C’est l’histoire d’une mise à jour parfaitement intéressée. Un an à peine après son arrivée sur le trône du Danemark après l’abdication de sa mère la reine Margrethe II, le monarque Frederik X a décidé, en ce début d’année 2025, de modifier les armoiries officielles du royaume. Un acte rare qui n’avait, jusqu’ici, eu lieu qu’à trois reprises depuis 1819. Désormais, les trois couronnes symbolisant l’Union de Kalmar – réunissant le Danemark, la Norvège et la Suède sous le contrôle d’une seule couronne jusqu’en 1523 – n’apparaissent plus sur le blason. «Elles ne sont plus pertinentes», justifie la famille royale. A l’inverse, l’ours polaire et le bélier symbolisant le Groenland et les îles Féroé, présents jusqu’ici en format minuscule, occupent désormais une place bien plus importante. Un choix qui ne relève pas seulement de l’esthétisme.
Cette modification des armoiries intervient en effet dans une période de fortes tensions entre le Danemark et le Groenland, pays constitutif du royaume qui possède son propre gouvernement et sa propre capitale, mais qui garde bien comme chef d’Etat le roi Frederik X. Lequel compte bien garder dans son giron cette île grande comme quatre fois la France. «Nous sommes tous unis et chacun d’entre nous s’engage pour le royaume du Danemark.
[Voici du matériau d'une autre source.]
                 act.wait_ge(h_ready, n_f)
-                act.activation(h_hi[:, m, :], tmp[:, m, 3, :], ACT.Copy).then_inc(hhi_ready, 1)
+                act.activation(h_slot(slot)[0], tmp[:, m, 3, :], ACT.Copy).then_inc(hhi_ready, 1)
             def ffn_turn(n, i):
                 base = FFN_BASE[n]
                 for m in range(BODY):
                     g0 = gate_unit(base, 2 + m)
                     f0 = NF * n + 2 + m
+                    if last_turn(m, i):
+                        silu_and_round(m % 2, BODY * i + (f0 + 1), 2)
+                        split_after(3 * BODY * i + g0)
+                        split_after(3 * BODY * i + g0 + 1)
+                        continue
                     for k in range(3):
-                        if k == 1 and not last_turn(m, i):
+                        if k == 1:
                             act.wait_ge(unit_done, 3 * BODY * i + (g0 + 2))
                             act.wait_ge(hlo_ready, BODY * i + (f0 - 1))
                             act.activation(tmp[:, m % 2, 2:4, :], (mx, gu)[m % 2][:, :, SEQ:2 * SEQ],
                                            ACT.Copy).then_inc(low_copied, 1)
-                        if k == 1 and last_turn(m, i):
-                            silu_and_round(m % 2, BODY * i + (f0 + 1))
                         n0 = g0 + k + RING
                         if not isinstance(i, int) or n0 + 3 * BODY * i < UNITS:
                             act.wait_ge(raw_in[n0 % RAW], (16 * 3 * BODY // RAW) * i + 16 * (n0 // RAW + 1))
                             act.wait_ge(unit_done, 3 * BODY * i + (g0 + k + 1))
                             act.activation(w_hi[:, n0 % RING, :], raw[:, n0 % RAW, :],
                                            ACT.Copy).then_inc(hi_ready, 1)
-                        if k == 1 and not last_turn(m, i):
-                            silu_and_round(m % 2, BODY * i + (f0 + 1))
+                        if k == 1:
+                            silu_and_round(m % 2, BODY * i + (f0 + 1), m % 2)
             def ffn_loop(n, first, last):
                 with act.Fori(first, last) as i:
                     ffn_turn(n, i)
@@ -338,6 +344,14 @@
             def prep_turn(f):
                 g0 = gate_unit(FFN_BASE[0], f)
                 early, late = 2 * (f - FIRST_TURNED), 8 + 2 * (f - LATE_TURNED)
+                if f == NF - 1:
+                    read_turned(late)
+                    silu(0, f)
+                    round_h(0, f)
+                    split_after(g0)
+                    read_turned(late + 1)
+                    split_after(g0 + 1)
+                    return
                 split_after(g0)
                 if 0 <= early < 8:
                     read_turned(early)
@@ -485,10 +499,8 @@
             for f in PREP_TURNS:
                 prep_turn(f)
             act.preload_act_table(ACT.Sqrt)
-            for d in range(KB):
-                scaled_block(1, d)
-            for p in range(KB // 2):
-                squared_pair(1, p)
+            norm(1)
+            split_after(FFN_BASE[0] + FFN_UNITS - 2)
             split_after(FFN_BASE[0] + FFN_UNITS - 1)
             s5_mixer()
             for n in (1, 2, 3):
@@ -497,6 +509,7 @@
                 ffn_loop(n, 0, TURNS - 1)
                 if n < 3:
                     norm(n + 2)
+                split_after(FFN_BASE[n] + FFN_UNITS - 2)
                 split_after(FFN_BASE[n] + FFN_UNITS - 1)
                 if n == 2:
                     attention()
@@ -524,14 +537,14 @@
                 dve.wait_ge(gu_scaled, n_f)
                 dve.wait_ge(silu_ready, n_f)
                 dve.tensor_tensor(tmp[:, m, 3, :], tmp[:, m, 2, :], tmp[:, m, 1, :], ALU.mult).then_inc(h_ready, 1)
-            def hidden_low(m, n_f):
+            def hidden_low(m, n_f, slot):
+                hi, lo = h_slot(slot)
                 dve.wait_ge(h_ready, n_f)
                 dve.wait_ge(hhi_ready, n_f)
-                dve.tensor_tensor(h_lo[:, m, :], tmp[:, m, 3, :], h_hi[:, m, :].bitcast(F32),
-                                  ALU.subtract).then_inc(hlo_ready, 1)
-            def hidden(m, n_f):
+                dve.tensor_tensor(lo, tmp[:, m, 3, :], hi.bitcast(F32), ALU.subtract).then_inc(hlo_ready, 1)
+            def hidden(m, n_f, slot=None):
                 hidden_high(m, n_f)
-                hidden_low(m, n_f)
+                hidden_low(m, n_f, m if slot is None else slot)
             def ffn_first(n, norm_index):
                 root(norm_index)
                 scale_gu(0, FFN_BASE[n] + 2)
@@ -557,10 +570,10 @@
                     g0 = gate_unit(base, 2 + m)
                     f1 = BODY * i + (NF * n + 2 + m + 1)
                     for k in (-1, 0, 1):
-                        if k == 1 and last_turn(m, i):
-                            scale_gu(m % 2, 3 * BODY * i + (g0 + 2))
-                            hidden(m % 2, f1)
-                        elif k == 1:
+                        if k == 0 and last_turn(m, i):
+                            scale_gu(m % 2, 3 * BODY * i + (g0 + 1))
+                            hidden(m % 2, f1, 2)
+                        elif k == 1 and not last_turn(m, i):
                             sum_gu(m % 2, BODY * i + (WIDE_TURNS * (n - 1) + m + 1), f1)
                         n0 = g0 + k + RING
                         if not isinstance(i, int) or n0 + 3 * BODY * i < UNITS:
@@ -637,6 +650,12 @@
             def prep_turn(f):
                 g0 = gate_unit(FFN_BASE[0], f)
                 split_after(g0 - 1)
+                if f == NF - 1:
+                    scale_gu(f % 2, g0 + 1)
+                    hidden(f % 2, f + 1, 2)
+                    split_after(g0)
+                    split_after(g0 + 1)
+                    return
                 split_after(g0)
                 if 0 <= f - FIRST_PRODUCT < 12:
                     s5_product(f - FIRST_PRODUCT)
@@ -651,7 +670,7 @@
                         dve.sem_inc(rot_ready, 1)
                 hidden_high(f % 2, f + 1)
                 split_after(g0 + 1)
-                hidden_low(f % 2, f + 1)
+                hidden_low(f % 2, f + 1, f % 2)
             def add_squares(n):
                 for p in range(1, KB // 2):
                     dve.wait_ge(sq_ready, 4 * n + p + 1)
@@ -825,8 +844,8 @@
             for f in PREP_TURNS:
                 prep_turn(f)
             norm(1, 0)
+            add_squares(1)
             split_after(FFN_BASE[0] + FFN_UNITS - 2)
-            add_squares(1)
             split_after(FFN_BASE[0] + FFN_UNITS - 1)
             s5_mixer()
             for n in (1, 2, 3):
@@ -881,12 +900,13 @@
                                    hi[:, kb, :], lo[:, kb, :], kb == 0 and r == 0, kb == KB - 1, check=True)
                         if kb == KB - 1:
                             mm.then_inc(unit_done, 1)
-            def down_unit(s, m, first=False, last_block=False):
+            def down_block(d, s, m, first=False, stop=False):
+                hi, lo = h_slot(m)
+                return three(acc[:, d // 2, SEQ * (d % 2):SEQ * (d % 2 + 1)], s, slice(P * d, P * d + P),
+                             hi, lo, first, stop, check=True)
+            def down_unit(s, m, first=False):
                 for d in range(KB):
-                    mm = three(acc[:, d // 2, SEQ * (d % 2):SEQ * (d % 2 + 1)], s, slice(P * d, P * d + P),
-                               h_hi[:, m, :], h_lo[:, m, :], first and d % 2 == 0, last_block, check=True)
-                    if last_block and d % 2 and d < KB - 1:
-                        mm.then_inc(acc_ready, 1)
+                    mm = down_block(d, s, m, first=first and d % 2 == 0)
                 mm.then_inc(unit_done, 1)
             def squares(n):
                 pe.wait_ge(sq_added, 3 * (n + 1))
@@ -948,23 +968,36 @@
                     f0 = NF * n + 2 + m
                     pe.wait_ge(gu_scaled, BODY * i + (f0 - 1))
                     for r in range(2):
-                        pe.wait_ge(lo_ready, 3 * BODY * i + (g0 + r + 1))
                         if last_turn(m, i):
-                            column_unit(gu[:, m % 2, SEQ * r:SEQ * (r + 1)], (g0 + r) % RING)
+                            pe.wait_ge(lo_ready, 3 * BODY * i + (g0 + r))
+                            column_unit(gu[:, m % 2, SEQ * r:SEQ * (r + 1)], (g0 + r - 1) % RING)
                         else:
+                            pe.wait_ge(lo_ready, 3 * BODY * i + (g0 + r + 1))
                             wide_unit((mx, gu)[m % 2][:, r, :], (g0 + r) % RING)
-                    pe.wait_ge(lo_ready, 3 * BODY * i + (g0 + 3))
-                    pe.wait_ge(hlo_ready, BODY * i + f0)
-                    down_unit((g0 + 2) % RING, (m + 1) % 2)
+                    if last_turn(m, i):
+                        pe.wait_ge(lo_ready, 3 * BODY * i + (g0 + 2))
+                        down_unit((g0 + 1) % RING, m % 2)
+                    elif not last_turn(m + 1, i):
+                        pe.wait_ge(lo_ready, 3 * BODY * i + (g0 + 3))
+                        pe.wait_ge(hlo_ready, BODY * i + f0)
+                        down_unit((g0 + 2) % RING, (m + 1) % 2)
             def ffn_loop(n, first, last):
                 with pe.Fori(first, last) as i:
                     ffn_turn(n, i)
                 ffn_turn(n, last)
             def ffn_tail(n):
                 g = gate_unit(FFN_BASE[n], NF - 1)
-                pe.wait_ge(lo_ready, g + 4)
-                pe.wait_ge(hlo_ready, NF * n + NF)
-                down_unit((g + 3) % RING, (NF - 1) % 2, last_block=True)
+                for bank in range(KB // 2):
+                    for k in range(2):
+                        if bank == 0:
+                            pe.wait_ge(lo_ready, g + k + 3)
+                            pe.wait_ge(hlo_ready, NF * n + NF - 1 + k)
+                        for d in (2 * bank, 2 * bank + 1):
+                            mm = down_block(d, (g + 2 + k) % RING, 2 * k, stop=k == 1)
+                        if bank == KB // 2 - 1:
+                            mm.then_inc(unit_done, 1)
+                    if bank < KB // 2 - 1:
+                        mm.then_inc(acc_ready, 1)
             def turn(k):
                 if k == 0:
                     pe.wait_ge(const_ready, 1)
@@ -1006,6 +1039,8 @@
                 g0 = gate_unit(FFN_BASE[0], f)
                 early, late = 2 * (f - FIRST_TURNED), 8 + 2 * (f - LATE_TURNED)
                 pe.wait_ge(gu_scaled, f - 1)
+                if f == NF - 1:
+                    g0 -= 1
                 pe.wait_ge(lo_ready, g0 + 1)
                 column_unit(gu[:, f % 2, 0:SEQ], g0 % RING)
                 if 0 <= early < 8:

De la minorité danoise du Schleswig du Sud jusqu’au Groenland. Nous sommes tous ensemble», a lancé le roi lors de son discours pour la nouvelle année.
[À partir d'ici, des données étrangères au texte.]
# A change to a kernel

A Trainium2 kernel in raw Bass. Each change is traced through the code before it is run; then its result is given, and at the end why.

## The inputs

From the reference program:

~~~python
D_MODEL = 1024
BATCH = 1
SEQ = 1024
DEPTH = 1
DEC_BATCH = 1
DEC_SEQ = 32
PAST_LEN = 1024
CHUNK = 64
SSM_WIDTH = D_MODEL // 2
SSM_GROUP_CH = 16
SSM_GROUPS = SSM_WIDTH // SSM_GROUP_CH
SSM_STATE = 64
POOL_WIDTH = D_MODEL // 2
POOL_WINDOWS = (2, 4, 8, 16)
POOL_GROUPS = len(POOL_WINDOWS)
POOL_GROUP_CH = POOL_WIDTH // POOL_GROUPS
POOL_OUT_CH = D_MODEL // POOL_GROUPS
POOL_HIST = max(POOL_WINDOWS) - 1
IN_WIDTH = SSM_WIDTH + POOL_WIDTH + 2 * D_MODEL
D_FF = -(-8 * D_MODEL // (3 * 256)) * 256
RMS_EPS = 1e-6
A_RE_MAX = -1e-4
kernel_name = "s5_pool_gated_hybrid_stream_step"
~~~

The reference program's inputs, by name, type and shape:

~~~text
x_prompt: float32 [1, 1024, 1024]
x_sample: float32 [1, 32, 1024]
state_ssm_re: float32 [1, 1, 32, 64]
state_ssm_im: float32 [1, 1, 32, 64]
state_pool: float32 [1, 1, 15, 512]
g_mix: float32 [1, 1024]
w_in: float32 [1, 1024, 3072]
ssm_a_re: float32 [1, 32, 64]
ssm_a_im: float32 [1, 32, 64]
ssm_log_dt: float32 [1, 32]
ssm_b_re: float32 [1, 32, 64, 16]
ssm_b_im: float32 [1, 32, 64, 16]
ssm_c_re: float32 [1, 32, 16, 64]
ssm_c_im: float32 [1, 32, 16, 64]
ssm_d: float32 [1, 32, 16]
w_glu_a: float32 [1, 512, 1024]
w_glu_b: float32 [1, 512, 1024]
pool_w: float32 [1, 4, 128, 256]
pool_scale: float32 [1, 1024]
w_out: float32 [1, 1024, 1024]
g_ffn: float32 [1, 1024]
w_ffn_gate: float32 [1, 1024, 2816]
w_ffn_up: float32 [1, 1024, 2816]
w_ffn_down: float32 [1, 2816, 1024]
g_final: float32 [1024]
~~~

Une vision qu’est loin de partager le Premier ministre groenlandais, Múte Bourup Egede. Dans sa prise de parole du Nouvel an, ce dernier a rappelé son souhait d’indépendance. «L’heure est venue d’avancer pour notre pays, a-t-il déclaré le 1er janvier. Comme d’autres pays dans le monde, nous devons retirer les obstacles à la coopération – que nous pouvons décrire comme les chaînes de l’ère coloniale – et passer à autre chose.» L’occasion de mettre sur la table l’idée d’un vote dans le courant de l’année sur le futur de l’île.
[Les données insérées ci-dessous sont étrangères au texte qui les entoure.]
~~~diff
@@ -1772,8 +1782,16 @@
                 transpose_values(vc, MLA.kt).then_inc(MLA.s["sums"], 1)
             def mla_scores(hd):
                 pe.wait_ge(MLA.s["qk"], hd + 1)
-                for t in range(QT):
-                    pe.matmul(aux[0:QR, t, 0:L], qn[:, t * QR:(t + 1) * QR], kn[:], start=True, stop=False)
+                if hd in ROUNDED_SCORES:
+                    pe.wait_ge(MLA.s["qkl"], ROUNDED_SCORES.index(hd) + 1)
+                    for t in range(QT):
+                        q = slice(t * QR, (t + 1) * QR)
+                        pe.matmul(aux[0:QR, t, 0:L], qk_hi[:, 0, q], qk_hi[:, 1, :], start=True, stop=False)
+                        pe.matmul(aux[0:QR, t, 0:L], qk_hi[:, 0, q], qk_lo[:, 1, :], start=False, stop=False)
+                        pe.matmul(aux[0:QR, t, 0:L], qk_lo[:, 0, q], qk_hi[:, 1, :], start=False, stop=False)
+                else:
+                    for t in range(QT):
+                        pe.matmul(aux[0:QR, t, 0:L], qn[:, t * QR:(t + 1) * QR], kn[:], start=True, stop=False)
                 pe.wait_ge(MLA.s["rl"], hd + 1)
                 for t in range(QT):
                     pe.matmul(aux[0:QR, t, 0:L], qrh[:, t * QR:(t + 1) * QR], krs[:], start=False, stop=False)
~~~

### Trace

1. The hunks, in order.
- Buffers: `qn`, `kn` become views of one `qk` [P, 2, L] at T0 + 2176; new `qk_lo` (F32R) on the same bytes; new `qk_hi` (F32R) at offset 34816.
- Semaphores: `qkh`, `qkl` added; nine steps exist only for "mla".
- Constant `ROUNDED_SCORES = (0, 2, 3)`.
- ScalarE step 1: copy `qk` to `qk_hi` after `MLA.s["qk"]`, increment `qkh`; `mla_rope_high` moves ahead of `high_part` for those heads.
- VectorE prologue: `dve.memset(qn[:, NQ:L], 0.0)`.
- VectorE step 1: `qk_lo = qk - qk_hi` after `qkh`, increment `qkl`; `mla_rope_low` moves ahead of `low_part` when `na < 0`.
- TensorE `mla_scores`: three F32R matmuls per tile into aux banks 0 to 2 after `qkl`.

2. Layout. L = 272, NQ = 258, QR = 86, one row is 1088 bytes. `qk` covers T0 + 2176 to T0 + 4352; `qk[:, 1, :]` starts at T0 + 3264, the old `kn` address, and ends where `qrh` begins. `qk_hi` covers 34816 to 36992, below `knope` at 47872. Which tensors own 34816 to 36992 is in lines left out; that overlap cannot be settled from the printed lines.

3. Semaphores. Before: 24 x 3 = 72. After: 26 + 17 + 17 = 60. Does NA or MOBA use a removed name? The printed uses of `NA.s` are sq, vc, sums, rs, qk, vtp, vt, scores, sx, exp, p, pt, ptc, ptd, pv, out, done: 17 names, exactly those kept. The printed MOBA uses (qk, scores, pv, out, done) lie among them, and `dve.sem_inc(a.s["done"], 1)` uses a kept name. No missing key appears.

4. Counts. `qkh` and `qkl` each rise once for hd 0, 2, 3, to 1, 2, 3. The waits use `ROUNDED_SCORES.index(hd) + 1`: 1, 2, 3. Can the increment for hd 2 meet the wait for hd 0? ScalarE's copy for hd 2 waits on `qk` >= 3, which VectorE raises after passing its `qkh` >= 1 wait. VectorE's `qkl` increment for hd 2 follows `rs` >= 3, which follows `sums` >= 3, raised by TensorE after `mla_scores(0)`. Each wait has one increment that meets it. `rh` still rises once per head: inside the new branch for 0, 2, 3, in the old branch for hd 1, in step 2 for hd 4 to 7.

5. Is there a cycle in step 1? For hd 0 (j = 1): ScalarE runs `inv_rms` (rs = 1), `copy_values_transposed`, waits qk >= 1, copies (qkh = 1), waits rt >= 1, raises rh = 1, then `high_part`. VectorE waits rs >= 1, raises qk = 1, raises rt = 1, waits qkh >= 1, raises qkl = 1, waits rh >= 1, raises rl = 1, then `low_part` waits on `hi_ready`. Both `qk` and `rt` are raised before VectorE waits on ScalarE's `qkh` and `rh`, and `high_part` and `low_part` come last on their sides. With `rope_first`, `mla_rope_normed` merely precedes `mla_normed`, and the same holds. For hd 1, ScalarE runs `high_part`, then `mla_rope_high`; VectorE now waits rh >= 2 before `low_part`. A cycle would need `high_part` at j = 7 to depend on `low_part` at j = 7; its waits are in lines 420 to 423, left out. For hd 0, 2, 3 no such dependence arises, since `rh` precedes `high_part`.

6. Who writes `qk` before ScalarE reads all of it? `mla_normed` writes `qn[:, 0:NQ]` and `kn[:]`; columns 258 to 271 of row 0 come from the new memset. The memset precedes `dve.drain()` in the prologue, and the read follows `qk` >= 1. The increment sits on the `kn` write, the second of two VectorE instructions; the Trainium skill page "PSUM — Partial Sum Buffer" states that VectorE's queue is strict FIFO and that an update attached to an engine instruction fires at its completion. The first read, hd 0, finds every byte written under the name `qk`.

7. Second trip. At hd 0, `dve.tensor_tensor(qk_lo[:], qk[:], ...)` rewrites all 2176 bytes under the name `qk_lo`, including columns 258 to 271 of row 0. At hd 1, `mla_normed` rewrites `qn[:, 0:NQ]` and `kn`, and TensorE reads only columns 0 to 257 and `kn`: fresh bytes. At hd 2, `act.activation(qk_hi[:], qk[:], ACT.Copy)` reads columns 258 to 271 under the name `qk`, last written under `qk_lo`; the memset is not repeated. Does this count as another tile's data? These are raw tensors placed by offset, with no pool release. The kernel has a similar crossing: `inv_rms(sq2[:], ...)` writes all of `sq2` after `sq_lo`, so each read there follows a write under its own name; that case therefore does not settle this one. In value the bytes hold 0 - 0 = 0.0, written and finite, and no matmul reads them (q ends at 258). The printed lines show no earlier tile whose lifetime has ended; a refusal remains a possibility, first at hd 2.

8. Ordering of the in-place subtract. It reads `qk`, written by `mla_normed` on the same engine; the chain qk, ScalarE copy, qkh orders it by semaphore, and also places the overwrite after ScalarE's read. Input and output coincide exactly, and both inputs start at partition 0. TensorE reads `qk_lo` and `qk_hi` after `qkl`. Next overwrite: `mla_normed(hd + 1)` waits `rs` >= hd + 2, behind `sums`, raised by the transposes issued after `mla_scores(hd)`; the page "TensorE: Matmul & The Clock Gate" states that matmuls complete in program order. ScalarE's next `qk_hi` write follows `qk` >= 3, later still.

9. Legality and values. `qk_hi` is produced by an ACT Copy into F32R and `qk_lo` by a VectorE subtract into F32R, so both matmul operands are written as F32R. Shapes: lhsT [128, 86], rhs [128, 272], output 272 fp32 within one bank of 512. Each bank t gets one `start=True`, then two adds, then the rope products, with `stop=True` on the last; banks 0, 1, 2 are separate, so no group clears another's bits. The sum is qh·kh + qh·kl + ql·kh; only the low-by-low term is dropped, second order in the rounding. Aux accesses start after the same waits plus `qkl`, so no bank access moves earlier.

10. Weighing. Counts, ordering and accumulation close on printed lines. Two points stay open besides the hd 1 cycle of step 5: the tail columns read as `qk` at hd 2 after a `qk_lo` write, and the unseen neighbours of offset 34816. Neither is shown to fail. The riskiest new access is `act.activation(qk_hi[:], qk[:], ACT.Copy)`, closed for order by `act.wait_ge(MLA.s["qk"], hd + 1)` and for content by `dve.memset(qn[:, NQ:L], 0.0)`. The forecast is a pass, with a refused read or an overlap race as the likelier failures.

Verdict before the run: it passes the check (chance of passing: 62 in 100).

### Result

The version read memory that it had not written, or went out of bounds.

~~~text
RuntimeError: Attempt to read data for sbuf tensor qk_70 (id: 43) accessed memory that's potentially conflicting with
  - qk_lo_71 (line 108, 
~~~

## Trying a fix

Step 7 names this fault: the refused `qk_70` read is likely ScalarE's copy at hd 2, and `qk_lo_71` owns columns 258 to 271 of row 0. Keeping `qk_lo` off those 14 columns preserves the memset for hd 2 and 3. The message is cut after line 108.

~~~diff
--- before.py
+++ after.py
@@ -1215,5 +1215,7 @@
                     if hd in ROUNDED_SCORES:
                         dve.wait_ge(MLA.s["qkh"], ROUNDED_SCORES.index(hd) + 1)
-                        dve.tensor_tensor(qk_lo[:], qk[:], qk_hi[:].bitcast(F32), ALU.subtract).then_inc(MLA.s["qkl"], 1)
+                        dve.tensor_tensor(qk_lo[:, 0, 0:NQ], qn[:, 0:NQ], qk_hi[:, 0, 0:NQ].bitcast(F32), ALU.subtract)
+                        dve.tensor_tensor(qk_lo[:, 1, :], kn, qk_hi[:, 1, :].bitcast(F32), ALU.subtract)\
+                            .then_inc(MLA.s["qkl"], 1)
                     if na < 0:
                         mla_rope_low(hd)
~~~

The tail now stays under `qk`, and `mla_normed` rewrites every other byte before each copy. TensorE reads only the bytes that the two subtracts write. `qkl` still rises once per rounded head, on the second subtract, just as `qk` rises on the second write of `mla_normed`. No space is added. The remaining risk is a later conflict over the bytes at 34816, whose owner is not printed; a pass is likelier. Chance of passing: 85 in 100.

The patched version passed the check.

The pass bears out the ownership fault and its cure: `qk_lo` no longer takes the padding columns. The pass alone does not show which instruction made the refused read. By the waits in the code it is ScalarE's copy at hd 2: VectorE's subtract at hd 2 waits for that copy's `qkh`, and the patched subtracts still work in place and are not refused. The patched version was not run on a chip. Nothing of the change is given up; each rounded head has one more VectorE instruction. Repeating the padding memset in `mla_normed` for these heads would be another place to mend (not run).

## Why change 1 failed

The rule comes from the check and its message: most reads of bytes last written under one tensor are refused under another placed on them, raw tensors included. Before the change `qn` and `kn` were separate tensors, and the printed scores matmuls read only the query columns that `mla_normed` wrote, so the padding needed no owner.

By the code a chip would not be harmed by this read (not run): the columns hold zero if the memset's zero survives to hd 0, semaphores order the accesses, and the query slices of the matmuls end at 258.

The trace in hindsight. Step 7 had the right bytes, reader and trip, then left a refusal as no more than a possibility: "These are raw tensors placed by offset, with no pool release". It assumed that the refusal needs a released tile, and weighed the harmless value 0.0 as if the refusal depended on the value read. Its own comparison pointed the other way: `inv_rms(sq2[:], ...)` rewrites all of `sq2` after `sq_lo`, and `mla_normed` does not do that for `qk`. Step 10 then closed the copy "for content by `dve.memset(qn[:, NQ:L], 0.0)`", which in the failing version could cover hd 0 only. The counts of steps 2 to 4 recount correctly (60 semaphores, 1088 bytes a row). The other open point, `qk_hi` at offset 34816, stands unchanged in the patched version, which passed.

«Le Groenland n’est évidemment pas à vendre»
La mise à jour des symboles officiels voulue par Frederik X ne vise pas seulement à montrer son attachement au territoire situé au nord-est du Canada. Elle vise aussi à envoyer un message au président américain Donald Trump, qui retrouvera officiellement la Maison Blanche le 20 janvier. Ce dernier a toujours convoité l’île allant jusqu’à proposer de l’acheter. Ce serait «une grosse transaction immobilière et stratégiquement, pour les Etats-Unis, ce serait sympa», avait-il affirmé en 2019 à quelques journalistes après avoir demandé à ses conseillers s’il était possible d’acquérir le Groenland contre des gros sous. «Le Groenland n’est évidemment pas à vendre», rétorquait alors le gouvernement.
Une phrase qu’a été contraint de répéter Múte Bourup Egede il y a quelques jours puisque Trump a répété, le 22 décembre, que «pour la sécurité nationale et la liberté dans le monde entier, les Etats-Unis d’Amérique estiment que la propriété et le contrôle du Groenland sont une nécessité absolue». Idéal pour refroidir les relations avec l’île et le Danemark avant même son investiture.